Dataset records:
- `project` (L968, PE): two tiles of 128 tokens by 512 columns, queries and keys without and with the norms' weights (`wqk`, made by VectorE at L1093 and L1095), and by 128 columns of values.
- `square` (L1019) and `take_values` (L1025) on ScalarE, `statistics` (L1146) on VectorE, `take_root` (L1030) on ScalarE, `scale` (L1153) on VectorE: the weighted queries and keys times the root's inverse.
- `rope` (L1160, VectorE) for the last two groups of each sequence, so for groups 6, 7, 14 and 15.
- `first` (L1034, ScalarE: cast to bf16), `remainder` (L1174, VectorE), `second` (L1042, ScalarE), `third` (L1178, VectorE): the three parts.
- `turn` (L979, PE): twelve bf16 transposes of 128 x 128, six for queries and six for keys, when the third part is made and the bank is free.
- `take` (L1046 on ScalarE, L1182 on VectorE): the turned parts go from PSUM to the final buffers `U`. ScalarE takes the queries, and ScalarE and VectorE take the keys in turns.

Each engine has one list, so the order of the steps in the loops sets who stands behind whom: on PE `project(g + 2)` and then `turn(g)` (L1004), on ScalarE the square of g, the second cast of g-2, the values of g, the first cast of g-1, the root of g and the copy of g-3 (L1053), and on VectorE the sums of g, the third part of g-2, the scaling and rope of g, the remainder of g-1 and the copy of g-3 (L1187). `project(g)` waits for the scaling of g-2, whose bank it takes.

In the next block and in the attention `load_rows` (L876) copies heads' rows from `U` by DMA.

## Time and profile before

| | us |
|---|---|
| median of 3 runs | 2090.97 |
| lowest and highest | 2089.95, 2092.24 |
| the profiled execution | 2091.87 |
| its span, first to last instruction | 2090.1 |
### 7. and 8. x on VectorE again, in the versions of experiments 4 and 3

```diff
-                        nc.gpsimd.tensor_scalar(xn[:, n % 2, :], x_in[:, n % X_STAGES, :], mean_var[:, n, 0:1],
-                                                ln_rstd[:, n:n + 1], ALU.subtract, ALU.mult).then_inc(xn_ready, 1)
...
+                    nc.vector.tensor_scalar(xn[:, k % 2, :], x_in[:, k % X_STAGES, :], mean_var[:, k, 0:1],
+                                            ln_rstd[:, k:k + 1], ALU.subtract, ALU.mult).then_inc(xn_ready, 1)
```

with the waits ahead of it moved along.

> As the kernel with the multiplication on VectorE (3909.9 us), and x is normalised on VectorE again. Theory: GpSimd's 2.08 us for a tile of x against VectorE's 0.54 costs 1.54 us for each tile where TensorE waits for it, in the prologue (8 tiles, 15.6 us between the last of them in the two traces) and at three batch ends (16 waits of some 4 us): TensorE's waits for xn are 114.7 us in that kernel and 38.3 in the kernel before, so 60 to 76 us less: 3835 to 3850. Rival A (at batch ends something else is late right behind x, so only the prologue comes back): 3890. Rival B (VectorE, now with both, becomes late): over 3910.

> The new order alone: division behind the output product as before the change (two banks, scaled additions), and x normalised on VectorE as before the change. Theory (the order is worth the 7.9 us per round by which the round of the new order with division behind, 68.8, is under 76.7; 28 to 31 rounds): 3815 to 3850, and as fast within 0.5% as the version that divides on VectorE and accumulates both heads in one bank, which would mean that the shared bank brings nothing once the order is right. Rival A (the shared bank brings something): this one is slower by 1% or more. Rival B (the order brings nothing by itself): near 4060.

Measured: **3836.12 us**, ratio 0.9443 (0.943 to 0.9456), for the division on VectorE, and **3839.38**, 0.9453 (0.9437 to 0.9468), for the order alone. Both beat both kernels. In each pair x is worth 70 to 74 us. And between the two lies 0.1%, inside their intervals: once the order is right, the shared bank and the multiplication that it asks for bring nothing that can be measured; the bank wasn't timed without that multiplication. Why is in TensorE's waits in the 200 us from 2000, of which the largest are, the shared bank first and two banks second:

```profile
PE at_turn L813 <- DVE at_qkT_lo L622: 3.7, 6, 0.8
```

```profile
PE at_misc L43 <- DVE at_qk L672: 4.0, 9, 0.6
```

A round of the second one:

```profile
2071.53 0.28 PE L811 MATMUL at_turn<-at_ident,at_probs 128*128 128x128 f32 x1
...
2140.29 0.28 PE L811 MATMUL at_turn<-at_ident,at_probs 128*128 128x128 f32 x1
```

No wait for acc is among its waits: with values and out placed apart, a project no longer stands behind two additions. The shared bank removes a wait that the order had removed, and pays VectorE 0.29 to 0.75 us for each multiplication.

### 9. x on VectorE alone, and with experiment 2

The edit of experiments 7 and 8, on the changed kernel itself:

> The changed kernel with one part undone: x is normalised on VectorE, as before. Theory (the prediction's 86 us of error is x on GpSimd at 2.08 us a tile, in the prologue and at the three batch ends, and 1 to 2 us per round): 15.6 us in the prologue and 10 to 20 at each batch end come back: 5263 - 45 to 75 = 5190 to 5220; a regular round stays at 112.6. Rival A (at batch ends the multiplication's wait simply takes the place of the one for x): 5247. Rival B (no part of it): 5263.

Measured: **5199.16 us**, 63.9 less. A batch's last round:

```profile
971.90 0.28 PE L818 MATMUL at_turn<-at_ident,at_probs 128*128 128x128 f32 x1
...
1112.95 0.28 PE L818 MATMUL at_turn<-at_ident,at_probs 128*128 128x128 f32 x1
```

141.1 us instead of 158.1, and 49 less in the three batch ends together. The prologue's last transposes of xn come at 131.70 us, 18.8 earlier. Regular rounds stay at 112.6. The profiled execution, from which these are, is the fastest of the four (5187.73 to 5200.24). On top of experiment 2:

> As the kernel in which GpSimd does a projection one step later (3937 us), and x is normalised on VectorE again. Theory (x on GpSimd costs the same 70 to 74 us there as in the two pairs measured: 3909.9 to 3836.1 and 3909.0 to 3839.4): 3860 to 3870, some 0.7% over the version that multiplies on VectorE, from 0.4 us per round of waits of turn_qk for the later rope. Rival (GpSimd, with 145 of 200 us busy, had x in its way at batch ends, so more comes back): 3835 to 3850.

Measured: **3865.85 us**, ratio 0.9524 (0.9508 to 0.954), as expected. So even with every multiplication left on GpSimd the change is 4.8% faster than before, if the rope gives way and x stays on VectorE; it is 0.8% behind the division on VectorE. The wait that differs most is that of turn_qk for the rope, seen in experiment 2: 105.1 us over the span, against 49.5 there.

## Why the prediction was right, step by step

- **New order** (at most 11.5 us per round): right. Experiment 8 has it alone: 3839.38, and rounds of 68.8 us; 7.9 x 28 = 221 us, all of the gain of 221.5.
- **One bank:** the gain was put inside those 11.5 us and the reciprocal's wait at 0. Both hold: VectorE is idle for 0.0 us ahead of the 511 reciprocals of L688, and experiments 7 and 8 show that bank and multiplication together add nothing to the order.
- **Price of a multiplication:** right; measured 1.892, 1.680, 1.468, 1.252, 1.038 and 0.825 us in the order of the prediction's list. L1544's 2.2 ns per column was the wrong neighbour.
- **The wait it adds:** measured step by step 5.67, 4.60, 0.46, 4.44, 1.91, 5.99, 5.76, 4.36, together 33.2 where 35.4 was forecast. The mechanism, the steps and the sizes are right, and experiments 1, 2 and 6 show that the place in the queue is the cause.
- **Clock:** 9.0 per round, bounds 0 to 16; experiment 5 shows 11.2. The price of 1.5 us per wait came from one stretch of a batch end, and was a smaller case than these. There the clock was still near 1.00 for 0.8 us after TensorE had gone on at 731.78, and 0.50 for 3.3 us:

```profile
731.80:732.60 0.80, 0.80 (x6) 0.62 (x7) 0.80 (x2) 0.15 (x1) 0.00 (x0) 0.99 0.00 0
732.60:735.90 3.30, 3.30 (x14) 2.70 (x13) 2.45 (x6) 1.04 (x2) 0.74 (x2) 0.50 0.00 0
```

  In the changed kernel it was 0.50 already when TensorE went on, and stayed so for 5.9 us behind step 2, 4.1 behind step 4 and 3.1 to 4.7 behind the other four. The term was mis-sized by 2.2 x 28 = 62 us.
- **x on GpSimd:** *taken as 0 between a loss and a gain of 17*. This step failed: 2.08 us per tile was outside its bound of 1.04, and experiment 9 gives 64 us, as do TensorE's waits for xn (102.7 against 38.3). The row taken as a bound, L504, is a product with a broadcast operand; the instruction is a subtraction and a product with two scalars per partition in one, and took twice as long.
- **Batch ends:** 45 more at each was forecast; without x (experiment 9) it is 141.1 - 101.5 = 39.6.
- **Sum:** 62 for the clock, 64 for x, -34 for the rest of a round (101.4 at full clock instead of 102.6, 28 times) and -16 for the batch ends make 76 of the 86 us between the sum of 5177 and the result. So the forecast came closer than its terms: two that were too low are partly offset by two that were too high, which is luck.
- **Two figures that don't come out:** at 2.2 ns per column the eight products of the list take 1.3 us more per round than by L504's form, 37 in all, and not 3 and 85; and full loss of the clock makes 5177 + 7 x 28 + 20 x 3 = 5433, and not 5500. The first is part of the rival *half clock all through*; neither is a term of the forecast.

### Task details:
The lines that contain the word "gives" are wanted; copy each of them from the records.

### Written answer:
Measured: **3865.85 us**, ratio 0.9524 (0.9508 to 0.954), as expected. So even with every multiplication left on GpSimd the change is 4.8% faster than before, if the rope gives way and x stays on VectorE; it is 0.8% behind the division on VectorE. The wait that differs most is that of turn_qk for the rope, seen in experiment 2: 105.1 us over the span, against 49.5 there.
- **x on GpSimd:** *taken as 0 between a loss and a gain of 17*. This step failed: 2.08 us per tile was outside its bound of 1.04, and experiment 9 gives 64 us, as do TensorE's waits for xn (102.7 against 38.3). The row taken as a bound, L504, is a product with a broadcast operand; the instruction is a subtraction and a product with two scalars per partition in one, and took twice as long.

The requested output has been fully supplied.